Corolaire de toutes ces techniques de collecte d’audiences et autre impact conséquent, le programmatic. Ce dernier est un écosystème qui se base sur l’audience qui elle-même est créée au travers de cookies tiers. C’est un système dont la vocation est d’exploiter à fond l’open web. Entendons par là, la possibilité de collecter des cookies (= de l’audience) et de les distribuer à d’autres supports interconnectés afin de faciliter et d’augmenter la rapidité de la diffusion de messages publicitaires. Dès lors, l’image du travail de sape sabotant les fondations même du programmatic ne me semble pas surfait lorsqu’on évoque la disparition des cookies tiers. Cependant, je vais ralentir le discours alarmiste, le programmatic ne va pas mourir et disparaitre du jour au lendemain. La technique même sera toujours exploitable mais dans un autre et futur paradigme dont nous ne connaissons pas encore tous les contours actuellement. Ce qui va disparaitre, par contre, c’est l’open web tel que nous l’avons connu et exploité jusqu’à présent.
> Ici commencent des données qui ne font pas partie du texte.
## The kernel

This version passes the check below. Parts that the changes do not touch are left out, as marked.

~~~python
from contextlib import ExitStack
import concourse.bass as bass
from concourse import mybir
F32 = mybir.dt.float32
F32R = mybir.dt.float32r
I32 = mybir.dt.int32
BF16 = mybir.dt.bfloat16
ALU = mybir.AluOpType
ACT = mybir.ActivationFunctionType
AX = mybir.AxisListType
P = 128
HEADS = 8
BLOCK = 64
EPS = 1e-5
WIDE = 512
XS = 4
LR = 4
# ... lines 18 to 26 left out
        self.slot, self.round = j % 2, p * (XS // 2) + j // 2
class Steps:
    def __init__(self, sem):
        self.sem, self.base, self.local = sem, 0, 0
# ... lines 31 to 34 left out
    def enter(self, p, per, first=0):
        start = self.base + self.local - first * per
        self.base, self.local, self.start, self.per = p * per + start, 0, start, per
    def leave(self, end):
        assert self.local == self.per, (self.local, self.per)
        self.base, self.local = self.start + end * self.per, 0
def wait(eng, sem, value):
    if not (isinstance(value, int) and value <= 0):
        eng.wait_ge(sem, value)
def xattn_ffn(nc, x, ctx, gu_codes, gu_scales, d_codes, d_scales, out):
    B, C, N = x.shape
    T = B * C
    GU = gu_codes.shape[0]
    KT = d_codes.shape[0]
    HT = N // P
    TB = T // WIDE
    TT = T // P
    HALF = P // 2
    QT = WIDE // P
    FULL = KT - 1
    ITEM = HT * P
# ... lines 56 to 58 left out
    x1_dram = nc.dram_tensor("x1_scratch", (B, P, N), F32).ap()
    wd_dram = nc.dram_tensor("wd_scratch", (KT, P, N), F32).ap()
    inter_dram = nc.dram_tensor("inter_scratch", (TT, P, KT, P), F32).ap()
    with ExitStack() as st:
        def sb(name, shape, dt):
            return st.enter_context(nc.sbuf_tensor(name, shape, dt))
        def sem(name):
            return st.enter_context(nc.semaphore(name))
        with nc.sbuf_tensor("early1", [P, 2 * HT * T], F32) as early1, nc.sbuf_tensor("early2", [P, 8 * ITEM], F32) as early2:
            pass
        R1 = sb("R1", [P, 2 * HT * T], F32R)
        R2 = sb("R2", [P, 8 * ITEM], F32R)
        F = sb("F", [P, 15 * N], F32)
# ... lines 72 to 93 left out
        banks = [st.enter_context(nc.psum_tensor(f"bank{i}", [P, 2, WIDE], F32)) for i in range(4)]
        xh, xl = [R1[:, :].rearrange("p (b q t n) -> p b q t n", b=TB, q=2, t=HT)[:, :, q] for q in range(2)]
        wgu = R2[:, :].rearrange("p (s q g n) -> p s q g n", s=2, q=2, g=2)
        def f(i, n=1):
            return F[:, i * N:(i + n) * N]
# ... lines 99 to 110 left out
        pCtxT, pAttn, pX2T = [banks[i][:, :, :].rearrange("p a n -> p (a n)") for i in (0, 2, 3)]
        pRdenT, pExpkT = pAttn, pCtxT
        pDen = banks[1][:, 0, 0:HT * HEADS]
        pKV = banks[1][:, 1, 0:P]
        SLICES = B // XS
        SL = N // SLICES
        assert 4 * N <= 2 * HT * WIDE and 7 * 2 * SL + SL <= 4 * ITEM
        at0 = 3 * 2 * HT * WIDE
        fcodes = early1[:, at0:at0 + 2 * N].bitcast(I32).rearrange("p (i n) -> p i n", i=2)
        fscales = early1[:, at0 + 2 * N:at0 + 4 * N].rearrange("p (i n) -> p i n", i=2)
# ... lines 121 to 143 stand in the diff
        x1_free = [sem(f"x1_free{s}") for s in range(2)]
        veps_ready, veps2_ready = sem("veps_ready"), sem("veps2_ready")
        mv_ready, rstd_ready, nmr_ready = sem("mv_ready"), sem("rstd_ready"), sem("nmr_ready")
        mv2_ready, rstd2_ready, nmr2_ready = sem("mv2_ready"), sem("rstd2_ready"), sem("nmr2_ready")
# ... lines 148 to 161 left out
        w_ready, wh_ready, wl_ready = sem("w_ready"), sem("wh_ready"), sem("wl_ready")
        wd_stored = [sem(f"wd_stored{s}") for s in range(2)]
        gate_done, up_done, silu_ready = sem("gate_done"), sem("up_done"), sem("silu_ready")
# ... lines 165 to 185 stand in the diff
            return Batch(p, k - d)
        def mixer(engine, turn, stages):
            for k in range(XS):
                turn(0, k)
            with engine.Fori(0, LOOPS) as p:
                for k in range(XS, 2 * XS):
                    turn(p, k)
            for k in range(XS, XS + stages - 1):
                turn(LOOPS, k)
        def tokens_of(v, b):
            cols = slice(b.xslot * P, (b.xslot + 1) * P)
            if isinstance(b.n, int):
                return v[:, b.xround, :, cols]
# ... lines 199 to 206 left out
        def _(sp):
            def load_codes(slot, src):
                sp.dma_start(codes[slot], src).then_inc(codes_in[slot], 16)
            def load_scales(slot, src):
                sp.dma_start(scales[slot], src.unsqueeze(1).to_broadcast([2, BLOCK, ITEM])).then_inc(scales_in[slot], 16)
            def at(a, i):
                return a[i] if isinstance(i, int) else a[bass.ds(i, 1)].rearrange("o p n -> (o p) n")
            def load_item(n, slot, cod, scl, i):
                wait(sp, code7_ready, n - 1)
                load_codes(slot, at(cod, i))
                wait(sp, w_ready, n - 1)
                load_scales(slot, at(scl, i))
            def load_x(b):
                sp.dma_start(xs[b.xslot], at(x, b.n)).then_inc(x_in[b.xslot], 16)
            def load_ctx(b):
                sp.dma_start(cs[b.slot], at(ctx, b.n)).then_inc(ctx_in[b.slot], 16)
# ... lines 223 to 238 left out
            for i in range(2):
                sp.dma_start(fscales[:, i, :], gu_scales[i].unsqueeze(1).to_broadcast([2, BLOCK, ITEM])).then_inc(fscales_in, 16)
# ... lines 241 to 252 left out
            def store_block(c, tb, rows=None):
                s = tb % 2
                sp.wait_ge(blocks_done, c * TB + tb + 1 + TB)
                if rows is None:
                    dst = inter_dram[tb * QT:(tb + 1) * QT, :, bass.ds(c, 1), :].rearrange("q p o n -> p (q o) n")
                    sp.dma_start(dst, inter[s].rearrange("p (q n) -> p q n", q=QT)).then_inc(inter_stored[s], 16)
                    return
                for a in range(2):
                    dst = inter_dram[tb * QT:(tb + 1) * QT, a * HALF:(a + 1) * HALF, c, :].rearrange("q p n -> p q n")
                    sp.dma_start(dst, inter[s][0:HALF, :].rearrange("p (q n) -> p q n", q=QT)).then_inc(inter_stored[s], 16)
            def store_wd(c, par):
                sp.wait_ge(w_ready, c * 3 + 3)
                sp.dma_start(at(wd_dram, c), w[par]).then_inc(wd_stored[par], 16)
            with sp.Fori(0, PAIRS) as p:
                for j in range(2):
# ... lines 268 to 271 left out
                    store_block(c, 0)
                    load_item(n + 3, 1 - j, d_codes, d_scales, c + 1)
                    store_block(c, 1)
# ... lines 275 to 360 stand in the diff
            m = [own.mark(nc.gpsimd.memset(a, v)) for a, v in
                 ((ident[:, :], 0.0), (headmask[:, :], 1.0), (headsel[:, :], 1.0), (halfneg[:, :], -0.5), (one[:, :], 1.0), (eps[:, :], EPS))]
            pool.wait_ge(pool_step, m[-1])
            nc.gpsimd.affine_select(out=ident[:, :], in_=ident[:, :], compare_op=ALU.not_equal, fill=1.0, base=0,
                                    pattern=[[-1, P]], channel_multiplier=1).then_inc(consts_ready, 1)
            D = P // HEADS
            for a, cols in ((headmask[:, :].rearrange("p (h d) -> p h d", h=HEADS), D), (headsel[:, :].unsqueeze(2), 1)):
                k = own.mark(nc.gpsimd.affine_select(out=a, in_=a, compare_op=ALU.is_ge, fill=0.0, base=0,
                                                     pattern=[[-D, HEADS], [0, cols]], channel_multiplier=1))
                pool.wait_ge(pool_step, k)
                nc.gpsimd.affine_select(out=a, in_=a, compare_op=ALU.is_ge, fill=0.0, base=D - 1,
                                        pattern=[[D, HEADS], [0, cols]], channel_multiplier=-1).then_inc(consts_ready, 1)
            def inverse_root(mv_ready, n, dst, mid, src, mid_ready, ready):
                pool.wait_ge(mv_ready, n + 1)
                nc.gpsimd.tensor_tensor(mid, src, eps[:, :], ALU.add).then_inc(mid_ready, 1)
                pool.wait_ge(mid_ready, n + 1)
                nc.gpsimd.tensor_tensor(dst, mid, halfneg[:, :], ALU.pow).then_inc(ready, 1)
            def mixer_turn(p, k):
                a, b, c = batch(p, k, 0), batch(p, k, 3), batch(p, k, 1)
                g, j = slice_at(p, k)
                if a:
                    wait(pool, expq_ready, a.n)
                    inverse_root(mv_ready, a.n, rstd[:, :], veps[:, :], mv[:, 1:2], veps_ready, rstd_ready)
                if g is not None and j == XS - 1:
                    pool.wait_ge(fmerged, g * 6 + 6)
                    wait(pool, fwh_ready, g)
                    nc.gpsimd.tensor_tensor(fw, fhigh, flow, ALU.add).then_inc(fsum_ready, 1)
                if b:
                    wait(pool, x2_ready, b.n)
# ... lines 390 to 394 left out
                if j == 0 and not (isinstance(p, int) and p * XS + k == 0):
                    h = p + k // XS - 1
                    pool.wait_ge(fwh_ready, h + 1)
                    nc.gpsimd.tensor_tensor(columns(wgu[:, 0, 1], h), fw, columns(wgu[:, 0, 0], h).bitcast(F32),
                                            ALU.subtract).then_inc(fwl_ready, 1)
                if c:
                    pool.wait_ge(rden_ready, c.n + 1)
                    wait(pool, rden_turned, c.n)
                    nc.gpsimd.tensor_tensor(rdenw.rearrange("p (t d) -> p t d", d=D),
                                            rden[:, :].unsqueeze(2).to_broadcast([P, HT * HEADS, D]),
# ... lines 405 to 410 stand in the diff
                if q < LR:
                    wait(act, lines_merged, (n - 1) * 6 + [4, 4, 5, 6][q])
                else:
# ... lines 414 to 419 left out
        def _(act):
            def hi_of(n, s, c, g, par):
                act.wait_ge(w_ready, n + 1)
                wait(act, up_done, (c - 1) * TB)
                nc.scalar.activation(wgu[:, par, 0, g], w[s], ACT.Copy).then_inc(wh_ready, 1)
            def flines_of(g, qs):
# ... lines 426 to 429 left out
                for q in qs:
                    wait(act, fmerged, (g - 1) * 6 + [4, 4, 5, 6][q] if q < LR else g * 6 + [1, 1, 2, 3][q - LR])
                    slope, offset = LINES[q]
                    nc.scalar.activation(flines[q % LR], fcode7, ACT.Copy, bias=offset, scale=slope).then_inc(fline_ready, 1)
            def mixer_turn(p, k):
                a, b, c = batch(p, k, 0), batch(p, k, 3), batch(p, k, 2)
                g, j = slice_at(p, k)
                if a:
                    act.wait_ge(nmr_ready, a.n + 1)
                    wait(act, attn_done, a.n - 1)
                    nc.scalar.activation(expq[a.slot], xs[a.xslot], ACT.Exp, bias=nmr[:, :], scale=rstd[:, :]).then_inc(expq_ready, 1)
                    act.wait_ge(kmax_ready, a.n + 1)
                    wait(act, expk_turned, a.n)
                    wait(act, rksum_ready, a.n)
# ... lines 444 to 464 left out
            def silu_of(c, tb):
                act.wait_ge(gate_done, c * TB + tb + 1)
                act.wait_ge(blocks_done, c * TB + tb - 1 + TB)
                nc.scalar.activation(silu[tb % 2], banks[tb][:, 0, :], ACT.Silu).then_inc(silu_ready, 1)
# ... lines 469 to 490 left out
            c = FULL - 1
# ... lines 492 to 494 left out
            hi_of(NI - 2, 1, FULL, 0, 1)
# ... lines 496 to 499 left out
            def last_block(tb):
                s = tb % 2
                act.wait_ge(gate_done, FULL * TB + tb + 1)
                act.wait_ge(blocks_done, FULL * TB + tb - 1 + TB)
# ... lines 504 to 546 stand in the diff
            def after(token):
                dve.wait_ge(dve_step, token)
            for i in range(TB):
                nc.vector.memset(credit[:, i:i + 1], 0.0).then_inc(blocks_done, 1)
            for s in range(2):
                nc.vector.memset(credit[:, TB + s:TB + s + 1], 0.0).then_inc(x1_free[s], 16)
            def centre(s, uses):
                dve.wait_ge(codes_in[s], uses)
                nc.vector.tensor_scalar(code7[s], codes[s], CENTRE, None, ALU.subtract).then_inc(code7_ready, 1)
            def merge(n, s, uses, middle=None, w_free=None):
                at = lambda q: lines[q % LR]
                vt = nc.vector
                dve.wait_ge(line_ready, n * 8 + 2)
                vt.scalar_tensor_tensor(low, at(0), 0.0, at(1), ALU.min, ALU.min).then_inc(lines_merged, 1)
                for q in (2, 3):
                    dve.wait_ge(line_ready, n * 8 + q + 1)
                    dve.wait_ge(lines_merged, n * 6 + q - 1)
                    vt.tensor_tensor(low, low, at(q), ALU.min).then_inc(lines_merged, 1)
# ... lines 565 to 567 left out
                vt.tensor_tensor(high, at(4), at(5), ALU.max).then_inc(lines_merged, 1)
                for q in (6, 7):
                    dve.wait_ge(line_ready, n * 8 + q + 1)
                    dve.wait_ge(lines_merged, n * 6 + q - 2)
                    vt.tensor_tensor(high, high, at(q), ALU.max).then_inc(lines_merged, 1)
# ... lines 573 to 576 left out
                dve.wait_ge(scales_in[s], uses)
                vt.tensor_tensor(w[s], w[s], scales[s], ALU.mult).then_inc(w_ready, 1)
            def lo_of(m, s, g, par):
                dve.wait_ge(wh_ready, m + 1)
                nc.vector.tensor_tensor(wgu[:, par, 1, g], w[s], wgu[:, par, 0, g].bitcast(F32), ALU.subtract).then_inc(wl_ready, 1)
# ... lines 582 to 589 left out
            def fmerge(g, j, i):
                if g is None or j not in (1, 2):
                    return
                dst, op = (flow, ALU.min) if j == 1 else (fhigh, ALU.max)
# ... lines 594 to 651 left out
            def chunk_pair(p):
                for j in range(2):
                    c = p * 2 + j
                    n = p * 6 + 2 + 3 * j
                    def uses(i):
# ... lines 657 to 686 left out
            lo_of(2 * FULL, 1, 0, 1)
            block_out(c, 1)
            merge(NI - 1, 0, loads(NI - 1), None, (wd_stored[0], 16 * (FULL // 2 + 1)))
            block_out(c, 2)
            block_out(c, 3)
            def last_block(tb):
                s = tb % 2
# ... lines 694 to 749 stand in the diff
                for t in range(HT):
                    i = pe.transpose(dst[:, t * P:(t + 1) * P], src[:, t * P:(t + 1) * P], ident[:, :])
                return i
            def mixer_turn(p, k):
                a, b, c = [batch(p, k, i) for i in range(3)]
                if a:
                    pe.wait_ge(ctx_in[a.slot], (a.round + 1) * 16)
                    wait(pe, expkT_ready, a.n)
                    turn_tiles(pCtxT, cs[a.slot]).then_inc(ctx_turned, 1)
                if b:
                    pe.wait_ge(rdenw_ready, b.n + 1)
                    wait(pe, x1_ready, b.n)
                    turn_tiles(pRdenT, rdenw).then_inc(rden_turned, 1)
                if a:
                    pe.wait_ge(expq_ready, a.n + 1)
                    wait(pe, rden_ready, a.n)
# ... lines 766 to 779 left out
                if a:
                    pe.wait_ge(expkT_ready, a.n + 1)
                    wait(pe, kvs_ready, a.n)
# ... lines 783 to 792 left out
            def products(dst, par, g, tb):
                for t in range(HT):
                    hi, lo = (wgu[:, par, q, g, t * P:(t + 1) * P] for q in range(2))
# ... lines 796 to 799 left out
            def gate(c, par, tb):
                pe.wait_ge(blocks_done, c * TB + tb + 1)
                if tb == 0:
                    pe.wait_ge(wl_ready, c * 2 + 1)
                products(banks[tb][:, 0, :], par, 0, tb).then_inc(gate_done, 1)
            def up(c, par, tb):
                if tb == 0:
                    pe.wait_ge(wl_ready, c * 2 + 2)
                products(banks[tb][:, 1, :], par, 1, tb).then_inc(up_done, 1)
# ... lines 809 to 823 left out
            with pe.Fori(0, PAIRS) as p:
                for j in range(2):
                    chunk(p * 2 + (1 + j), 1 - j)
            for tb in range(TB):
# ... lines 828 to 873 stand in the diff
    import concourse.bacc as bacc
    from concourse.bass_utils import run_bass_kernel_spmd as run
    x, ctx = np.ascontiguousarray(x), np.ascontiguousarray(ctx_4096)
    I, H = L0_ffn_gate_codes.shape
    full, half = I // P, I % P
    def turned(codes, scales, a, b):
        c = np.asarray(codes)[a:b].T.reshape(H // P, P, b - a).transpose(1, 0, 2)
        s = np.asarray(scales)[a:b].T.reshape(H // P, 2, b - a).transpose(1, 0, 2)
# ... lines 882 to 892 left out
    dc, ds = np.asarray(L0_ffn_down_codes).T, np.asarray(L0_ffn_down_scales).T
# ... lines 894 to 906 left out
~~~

Pour conclure, comment résumer tout ça?
Concrètement, pour résumer nous pouvons dire/prédire que :
· Les volumes d’audiences vont clairement diminuer.
· Les options de reciblage vont être très limitées.
· La grande foire à l’échange de data d’un système à l’autre vit ses derniers jours.
· La mesure des campagnes sera limitée et affaiblie.
· L’analyse globale du « consumer journey » va devenir un vrai challenge.
Pour conclure cette partie et à la lumière des différents points vus plus haut, je peux clairement affirmer que c’est tout un écosystème complet qui va se briser ou plutôt, soyons optimiste, se remodeler. Finalement, n’est-ce pas le propre de la transformation digitale que de s’adapter ? Parlons justement à présent des pistes pour nous y aider : la troisième partie sera la dernière et explorera les solutions envisageables pour l’heure.